Longtime colleagues and friends say Molina will be remembered for a variety of accomplishments, particularly her many battles on behalf of L.A.’s Eastside.
In a 2017 Cal State Fullerton oral history, Molina talked about being the eldest of 10 children of a working-class Mexican mother and Mexican American father.
“I was brought up in a little barrio called Simons, in Montebello, where everyone spoke Spanish,” Molina said. “My father was a construction worker; my mom stayed at home, raised all of the kids. I was always reminded that I was the oldest and so I had to set the example for the family.”
Those close to Molina say these roots grounded her, particularly in her service to the communities she represented.
‘No hesitation’ to fight unauthorized sterilizations in court
Antonia Hernández met Molina in 1974, about eight years before Molina would be elected to the Assembly. Hernández, at the time a novice attorney, was seeking a Latina organization to join her in a class action lawsuit against L.A. County-USC Medical Center for carrying out unauthorized sterilizations on Latinas who were delivering their babies at the county hospital.
In the mid-1970s, Molina was president of a Latina women’s rights group, Comisión Femenil; Hernández asked the group to join the suit.
“If you become a class plaintiff as they did, and you lose a case, you might be liable for attorneys' fees and court fees,” said Hernández, now president and CEO of the California Community Foundation. “Gloria had no hesitation.”

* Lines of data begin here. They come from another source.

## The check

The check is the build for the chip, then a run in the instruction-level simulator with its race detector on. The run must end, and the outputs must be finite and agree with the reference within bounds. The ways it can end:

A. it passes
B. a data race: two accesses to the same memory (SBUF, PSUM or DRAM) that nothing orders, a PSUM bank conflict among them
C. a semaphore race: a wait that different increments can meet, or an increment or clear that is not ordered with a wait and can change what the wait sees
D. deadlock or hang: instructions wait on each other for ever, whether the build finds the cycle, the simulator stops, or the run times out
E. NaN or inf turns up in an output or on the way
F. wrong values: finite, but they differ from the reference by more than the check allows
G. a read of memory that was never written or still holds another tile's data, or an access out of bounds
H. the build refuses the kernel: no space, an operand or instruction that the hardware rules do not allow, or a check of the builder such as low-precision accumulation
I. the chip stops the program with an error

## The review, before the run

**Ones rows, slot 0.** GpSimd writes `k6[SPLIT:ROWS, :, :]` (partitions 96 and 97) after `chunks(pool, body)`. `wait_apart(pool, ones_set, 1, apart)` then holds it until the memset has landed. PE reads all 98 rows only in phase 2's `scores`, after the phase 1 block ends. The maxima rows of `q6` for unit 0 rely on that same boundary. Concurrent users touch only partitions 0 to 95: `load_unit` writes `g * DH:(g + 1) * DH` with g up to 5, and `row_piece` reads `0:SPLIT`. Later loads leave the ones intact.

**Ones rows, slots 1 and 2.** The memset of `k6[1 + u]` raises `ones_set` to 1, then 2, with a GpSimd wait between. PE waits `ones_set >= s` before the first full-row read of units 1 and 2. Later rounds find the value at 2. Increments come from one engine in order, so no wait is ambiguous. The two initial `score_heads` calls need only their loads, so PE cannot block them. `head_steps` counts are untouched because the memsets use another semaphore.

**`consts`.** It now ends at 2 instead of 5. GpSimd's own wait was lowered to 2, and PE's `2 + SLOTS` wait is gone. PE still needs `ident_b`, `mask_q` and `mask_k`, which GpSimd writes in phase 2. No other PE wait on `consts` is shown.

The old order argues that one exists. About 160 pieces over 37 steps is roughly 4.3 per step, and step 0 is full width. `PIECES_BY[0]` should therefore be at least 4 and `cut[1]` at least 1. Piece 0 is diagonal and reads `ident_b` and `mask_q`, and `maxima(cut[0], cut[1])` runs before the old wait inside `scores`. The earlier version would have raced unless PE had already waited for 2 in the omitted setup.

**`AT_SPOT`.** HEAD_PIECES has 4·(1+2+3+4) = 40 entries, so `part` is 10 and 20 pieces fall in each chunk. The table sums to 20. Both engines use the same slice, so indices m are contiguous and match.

While the court ruled against the plaintiffs, the case ultimately led to new state policies, including the repeal of state eugenics laws that had led to thousands of unauthorized sterilizations over the years, mostly performed on women of color.
As a Mexican American woman, Molina understood the lived experience of her community, colleagues and friends say, and this would shape her lifelong work.
“We women have children. We are the mothers. We are the ones that nurture a culture,” said Hernández. “Gloria was not only just a woman — [she was] a working-class Chicana coming from a very traditional family that, you know, would speak with a voice that was different.”
Molina championed causes that affected working-poor families and sought ways to improve their quality of life, Hernández said, “never forgetting where she came from.”
A career that started in college
Molina became involved in political activism while a student at East Los Angeles College, participating in student walkouts and the Chicano Moratorium in opposition to the Vietnam War.
After helping found the local chapter of Comisión Femenil, she later became an aide to Art Torres, the longtime Democratic state legislator. Years later, Molina would defeat Torres in the 1991 campaign for the First District county supervisor seat.
Before running for public office, Molina was a recruiter for the White House personnel office under President Jimmy Carter, and served as an aide to Democratic Assemblymember Willie Brown.
With her victory in 1982 as the first Latina elected to the California legislature (representing the 56th State Assembly District), Molina disrupted what at the time had been a Latino boys’ club. She defeated the better-funded Richard Polanco, who had the backing of the political establishment.
During her time in the Assembly, Molina became involved with Mothers of East Los Angeles, a group that successfully fought plans to build a prison in East L.A.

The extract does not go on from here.